Call a set $U \subseteq \mathbb{R}$ $\varepsilon$-good if there is a countable union of open rectangles $V \subseteq \mathbb{R}^n$ with total volume less than $\varepsilon$ and $K_u \subseteq V$ for every $u \in U$. Let $\mathcal{F}$ be the set of open $\varepsilon$-good sets contained in $Q$. It follows that
$$L \subseteq \bigcup_{U \in \mathcal{F}} U \subseteq Q.$$
Indeed, if $t \in L$, then $(y,t) \in K$ for some $y \in \mathbb{R}^n$.  As $K_t$ has measure zero, there is an open cover of rectangles $\bigcup_{j = 1}^{\infty} I_{j,t}$ of $K_t$ such that $\sum_{j = 1}^{\infty} v_n(I_{j,t}) < \varepsilon$. Call this cover $V$ and see that, according to the previous lemma, there exists an interval $(c,d)$ that contains $t$ and satisfies $K_u \subseteq V$ for every $u \in (c,d)$. As $Q$ is an open interval, $Q \cap (c,d) \ni t$ also satisfies this property and is, therefore, $\varepsilon$-good. This implies that $t \in \bigcup_{U \in \mathcal{F}} U$.

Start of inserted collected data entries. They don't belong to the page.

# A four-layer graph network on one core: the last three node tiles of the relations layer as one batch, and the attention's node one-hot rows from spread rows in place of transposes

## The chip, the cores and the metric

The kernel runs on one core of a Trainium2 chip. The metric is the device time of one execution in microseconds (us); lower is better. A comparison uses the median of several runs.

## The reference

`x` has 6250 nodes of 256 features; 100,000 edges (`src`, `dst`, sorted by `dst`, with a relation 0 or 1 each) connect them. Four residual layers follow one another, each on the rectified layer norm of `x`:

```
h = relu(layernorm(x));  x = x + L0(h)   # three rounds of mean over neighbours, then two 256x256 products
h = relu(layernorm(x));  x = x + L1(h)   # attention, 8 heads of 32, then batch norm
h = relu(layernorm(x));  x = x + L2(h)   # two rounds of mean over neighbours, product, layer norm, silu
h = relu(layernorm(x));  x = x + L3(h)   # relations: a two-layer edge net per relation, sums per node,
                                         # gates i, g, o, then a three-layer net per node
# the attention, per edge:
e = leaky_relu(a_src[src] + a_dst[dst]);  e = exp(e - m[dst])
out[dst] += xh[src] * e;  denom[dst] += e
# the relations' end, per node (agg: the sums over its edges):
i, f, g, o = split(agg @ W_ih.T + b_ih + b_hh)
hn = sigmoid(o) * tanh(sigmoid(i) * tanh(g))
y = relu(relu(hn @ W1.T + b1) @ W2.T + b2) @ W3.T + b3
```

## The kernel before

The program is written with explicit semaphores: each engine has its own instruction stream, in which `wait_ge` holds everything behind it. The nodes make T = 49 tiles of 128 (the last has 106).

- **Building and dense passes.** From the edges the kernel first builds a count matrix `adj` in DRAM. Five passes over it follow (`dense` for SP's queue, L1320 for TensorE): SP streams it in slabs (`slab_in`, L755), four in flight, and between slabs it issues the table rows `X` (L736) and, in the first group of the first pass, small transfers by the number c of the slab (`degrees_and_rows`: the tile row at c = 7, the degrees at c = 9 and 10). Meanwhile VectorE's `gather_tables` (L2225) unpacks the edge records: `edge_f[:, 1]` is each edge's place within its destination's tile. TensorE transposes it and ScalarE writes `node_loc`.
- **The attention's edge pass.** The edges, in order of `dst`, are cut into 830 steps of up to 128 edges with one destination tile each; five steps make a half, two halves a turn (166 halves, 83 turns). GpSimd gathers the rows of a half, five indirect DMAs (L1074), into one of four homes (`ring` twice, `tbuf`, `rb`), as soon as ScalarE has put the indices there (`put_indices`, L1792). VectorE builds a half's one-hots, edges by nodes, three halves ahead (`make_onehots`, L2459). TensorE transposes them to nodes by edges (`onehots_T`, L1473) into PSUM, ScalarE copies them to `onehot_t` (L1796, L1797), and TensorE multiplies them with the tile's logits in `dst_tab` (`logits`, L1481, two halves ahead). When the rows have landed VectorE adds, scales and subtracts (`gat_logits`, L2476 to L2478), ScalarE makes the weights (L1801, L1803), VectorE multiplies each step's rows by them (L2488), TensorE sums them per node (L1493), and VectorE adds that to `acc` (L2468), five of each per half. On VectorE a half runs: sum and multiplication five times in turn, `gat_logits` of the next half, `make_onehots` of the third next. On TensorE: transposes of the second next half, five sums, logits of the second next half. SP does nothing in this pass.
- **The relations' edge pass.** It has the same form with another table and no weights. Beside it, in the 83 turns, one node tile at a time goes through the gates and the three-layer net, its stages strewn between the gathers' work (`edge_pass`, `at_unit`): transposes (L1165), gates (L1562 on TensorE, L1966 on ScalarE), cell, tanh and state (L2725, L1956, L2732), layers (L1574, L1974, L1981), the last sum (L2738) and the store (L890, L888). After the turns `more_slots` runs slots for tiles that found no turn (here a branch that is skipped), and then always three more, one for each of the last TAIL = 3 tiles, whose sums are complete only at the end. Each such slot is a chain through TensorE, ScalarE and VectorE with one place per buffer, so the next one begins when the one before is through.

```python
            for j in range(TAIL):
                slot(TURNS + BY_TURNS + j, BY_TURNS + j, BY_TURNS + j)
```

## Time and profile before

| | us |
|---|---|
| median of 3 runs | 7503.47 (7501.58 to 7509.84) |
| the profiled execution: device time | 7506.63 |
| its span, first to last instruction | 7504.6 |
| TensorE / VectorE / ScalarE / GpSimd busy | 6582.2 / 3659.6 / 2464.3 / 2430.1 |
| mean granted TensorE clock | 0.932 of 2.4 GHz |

As each open set in $\mathbb{R}$ is a countable union of open intervals, it follows that $\bigcup_{U \in \mathcal{F}} U$ can be written as a countable union of open intervals $\bigcup_{i = 1}^{\infty} G_i$ that covers $L$. Using the fact that $L$ is compact, there is a finite subcover $\bigcup_{i = 1}^{m} G_i$. As each $G_i$ is a subset of an $\varepsilon$-good set, the $G_i$ themselves are $\varepsilon$-good.

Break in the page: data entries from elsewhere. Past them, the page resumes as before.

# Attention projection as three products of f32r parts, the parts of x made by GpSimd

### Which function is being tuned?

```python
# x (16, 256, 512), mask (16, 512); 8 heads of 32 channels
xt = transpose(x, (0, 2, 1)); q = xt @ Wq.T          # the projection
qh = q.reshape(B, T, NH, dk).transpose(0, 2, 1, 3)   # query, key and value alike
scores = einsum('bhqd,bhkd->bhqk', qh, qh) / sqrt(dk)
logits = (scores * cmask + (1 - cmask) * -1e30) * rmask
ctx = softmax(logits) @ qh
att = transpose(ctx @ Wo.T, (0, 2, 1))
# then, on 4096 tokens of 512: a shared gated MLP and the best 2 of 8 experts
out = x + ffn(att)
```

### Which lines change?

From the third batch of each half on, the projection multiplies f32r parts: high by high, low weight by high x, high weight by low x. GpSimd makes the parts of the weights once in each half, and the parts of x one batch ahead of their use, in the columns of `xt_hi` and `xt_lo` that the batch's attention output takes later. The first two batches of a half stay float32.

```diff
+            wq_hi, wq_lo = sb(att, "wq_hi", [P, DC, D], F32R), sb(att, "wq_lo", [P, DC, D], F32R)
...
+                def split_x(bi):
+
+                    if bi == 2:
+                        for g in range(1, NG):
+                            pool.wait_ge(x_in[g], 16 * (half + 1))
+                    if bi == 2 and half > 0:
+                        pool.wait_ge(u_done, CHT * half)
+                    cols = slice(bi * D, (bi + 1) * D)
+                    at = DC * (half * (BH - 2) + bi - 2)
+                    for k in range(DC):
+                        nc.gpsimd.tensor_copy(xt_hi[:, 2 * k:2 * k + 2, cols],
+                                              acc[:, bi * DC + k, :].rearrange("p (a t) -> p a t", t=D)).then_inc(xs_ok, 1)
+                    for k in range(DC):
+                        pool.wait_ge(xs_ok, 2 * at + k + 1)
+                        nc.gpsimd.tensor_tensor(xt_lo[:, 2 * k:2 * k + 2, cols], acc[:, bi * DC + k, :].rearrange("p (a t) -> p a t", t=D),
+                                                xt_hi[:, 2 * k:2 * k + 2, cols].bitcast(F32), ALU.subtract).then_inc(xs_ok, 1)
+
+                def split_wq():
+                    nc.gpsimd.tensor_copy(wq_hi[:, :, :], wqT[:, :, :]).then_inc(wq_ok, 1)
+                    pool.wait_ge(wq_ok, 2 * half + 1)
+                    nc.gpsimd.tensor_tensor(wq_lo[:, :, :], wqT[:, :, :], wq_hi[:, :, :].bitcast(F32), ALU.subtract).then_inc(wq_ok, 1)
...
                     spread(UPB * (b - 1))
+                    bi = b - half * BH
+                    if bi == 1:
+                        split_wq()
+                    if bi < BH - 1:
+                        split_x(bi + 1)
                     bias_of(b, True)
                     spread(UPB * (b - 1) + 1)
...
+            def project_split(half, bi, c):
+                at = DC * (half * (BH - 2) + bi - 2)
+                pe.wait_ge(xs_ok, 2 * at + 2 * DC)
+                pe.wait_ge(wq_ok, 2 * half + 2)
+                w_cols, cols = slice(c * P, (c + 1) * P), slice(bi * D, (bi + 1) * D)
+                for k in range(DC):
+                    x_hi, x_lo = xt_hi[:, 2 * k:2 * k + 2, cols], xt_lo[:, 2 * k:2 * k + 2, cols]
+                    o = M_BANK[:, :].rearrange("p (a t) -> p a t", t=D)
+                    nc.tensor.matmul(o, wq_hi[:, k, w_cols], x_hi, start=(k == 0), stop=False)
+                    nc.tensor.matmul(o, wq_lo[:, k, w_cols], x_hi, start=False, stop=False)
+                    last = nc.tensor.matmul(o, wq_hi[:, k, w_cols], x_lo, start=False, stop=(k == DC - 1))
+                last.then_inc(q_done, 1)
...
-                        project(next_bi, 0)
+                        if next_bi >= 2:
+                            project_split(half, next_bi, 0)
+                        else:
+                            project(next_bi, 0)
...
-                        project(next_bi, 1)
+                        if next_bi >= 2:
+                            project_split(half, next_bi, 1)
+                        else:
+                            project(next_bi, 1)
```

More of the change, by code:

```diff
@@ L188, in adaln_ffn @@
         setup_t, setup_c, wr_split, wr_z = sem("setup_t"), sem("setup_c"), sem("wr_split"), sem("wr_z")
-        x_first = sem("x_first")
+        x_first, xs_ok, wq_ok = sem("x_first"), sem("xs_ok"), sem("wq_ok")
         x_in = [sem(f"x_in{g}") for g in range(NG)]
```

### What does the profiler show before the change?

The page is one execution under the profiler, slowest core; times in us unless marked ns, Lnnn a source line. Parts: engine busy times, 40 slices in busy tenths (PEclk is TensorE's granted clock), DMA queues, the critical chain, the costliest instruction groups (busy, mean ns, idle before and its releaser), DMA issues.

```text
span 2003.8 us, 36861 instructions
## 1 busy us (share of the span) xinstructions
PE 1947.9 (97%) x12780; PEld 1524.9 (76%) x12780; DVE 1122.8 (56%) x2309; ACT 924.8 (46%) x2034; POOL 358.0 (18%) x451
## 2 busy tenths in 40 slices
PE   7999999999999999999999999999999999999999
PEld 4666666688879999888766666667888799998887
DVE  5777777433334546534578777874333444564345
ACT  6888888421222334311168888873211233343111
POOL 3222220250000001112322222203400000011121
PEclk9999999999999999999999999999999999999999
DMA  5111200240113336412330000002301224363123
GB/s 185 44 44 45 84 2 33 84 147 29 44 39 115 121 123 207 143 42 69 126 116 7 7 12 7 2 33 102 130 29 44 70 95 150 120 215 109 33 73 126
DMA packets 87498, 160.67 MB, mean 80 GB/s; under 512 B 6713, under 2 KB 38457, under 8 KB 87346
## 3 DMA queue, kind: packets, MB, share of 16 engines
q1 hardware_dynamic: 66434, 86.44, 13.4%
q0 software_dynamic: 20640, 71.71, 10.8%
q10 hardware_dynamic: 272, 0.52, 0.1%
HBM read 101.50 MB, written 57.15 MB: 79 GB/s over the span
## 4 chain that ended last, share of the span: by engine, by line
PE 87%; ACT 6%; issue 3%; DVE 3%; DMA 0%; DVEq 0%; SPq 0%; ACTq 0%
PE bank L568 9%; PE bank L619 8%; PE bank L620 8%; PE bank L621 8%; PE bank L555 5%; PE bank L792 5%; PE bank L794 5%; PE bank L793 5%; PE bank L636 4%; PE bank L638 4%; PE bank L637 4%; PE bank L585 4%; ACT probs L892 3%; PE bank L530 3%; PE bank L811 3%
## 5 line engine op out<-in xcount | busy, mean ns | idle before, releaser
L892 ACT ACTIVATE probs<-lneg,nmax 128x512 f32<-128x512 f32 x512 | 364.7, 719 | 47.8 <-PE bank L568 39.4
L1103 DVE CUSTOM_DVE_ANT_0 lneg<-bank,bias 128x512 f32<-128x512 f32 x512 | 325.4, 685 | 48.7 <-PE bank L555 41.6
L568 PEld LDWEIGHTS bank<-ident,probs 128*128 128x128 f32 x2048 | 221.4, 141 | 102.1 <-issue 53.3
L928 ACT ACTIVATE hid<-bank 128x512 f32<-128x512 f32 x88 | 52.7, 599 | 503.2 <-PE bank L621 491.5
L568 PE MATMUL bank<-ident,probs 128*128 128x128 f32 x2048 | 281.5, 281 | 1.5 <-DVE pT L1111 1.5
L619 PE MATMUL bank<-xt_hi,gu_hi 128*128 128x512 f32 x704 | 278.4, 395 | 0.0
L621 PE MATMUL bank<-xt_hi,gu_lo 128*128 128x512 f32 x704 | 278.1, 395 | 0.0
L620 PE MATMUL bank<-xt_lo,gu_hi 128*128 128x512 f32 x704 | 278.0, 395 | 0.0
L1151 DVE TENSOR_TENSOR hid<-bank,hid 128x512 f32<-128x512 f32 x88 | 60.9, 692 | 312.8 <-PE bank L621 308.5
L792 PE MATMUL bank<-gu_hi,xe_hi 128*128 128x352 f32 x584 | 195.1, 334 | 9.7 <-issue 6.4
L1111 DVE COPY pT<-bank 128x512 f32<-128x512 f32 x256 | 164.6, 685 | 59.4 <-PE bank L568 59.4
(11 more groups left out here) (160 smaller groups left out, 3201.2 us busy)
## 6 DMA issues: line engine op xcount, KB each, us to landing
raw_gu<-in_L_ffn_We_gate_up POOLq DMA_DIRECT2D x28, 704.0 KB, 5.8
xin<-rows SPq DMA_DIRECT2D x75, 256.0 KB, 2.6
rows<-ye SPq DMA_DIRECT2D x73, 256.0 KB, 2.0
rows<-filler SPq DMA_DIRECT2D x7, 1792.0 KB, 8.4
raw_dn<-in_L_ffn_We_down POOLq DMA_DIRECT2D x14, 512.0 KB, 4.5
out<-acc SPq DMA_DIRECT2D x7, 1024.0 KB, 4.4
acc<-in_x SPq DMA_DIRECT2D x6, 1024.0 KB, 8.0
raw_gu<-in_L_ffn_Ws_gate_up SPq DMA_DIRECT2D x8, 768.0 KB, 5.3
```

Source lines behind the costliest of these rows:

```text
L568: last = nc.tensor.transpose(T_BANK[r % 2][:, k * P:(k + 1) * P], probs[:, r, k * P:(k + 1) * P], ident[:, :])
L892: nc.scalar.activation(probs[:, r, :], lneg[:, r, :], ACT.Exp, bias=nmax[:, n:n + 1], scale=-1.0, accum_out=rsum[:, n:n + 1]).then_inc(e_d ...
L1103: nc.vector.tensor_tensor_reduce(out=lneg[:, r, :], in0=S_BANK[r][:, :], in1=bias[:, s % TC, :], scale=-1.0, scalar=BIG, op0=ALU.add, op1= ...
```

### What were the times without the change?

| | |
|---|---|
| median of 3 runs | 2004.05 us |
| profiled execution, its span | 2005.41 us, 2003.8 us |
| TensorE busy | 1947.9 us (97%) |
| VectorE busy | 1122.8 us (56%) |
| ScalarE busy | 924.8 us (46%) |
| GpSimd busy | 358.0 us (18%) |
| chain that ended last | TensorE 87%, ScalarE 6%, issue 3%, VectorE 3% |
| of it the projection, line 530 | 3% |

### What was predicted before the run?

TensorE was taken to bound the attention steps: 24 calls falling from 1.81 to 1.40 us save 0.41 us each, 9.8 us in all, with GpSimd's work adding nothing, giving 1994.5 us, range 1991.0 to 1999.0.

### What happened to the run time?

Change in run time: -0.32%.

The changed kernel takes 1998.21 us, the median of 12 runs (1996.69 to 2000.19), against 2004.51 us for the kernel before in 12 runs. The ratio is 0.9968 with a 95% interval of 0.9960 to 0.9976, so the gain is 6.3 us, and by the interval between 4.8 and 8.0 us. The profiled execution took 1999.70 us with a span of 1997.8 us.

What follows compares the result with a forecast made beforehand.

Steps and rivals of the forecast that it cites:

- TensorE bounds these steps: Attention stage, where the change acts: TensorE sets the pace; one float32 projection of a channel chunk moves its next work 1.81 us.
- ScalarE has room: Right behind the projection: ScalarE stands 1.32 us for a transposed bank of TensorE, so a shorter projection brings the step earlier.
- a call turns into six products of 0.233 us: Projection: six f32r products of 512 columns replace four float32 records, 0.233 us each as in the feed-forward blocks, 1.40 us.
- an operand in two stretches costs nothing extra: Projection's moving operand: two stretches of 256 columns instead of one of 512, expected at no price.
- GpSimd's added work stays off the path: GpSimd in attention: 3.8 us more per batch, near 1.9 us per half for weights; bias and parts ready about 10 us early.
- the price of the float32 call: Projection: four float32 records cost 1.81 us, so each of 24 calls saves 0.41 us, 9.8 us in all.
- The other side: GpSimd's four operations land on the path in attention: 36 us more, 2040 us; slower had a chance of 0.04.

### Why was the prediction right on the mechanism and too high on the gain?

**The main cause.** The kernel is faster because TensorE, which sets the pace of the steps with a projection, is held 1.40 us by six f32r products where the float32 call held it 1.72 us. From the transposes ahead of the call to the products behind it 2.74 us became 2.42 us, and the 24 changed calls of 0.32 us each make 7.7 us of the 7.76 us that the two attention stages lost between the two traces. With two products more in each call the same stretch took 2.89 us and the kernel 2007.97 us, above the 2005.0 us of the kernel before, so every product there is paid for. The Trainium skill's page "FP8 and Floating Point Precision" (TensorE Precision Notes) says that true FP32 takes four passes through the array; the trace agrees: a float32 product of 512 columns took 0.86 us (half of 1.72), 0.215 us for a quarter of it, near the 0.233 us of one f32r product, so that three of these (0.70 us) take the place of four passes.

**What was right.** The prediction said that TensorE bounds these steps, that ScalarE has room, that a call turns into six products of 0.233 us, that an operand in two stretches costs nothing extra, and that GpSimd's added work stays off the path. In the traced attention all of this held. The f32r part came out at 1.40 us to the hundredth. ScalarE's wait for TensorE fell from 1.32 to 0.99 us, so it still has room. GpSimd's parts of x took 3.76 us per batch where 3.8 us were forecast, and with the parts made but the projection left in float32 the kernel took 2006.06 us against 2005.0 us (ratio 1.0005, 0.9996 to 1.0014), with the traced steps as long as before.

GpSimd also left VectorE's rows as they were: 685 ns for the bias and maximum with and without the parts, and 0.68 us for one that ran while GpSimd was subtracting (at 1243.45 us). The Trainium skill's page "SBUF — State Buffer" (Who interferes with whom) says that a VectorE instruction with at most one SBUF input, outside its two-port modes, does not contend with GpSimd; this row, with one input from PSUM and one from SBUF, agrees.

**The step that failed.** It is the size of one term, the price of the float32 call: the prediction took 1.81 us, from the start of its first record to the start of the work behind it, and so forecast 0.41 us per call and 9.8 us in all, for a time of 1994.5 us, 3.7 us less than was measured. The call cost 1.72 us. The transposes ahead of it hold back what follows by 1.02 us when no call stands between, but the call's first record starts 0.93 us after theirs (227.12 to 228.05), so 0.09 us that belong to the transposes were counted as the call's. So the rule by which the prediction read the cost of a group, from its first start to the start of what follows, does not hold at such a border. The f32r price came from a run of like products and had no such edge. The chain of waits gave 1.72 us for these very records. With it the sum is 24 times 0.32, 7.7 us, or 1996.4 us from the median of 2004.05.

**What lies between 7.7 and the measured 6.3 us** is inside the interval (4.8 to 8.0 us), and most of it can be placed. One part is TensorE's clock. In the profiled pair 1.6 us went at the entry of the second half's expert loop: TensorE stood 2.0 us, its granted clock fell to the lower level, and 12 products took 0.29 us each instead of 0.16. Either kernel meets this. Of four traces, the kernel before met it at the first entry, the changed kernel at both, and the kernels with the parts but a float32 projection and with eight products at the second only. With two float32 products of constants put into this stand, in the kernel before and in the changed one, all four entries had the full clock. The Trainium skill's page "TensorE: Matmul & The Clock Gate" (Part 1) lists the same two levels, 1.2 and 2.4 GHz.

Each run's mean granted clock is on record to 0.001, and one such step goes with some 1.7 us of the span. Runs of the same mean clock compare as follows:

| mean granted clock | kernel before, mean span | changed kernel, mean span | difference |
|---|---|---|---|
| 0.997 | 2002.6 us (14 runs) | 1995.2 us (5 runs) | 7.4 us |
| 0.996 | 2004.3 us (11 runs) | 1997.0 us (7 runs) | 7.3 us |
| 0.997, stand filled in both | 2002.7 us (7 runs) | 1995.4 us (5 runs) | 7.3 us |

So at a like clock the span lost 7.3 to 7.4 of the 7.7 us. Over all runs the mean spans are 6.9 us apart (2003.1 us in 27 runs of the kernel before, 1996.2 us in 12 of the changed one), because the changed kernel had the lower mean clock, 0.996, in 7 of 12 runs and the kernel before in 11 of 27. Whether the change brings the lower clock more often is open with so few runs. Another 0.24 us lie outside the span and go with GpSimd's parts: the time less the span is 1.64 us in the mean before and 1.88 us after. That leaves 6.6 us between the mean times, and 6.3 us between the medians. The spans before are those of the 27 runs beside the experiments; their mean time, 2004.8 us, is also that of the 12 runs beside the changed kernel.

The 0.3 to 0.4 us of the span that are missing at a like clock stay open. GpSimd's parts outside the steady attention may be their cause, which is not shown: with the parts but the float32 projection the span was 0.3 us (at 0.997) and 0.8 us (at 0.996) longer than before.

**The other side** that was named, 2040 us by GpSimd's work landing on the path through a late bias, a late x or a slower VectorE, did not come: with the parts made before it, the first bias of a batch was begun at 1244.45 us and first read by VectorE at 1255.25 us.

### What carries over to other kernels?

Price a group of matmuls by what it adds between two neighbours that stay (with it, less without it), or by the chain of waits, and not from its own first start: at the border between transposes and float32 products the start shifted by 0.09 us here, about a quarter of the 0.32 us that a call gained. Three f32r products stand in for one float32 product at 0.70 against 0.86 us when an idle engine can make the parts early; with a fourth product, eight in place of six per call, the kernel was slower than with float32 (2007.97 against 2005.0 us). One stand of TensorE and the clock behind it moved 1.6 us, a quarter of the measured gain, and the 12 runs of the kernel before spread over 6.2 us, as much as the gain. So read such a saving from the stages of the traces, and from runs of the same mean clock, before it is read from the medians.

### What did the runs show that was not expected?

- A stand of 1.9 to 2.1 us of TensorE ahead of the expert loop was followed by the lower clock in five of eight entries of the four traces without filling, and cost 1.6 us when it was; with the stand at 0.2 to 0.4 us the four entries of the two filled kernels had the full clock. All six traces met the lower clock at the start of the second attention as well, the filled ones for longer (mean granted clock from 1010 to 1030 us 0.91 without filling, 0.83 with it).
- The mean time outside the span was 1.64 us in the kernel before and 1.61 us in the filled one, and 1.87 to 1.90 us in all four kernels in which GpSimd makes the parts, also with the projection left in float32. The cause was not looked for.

To make this union disjoint, let
$$S_j = G_j \setminus \bigcup_{i < j} G_i$$
for every $1 \leq j \leq m$. It is evident that the $S_j$ are finite unions of not necessarily open intervals (here, I consider a point an interval of length zero, to avoid any posssible complications - this is one of the reasons this proof is simpler when using the Lebesgue measure). As $S_j \subseteq G_j$ for every $j$, i.e., every $S_j$ is a subset of an $\varepsilon$-good set, they are $\varepsilon$-good sets themselves.  Therefore, for every $j$, there is a countable union of open rectangles $V_j = \bigcup_{l = 1}^{\infty} T_{j,l}$ with total volume less than $\varepsilon$ and satisfying $K_s \subseteq V_j$ for every $s \in S_j$.
It follows that
$$K \subseteq \bigcup_{j = 1}^{m} V_j \times S_j = \bigcup_{j = 1}^{m} \bigcup_{l = 1}^{\infty} T_{j,l} \times S_j.$$
Indeed, if $(x,t) \in K$, then $t \in S_k$ for some $1 \leq k \leq m$, as the union of the $S_j$ covers $L$. Then, $x \in K_t \subseteq V_k$, by construction of the $V_j$, and $(x,t) \in \bigcup_{j = 1}^{m} V_j \times S_j$. The expression on the right indicates that this cover is a countable cover of rectangles of total volume equal to
$$\sum_{j = 1}^{m} \sum_{l = 1}^{\infty} v_n(T_{j,l}) \cdot v_1(S_j) = \sum_{j = 1}^{m} v_1(S_j) \sum_{l = 1}^{\infty} v_n(T_{j,l}) < \varepsilon \sum_{j = 1}^{m} v_1(S_j) = \varepsilon \cdot v_1 \left( \bigcup_{j = 1}^{m} S_j \right).$$
However, $\bigcup_{j = 1}^{m} S_j \subseteq Q$, hence
$$\varepsilon \cdot v_1 \left( \bigcup_{j = 1}^{m} S_j \right) \leq \varepsilon \cdot v_1(Q) < \delta.$$
As the choice of $\delta$ is arbitrary, it follows by definition that $K$ has measure zero.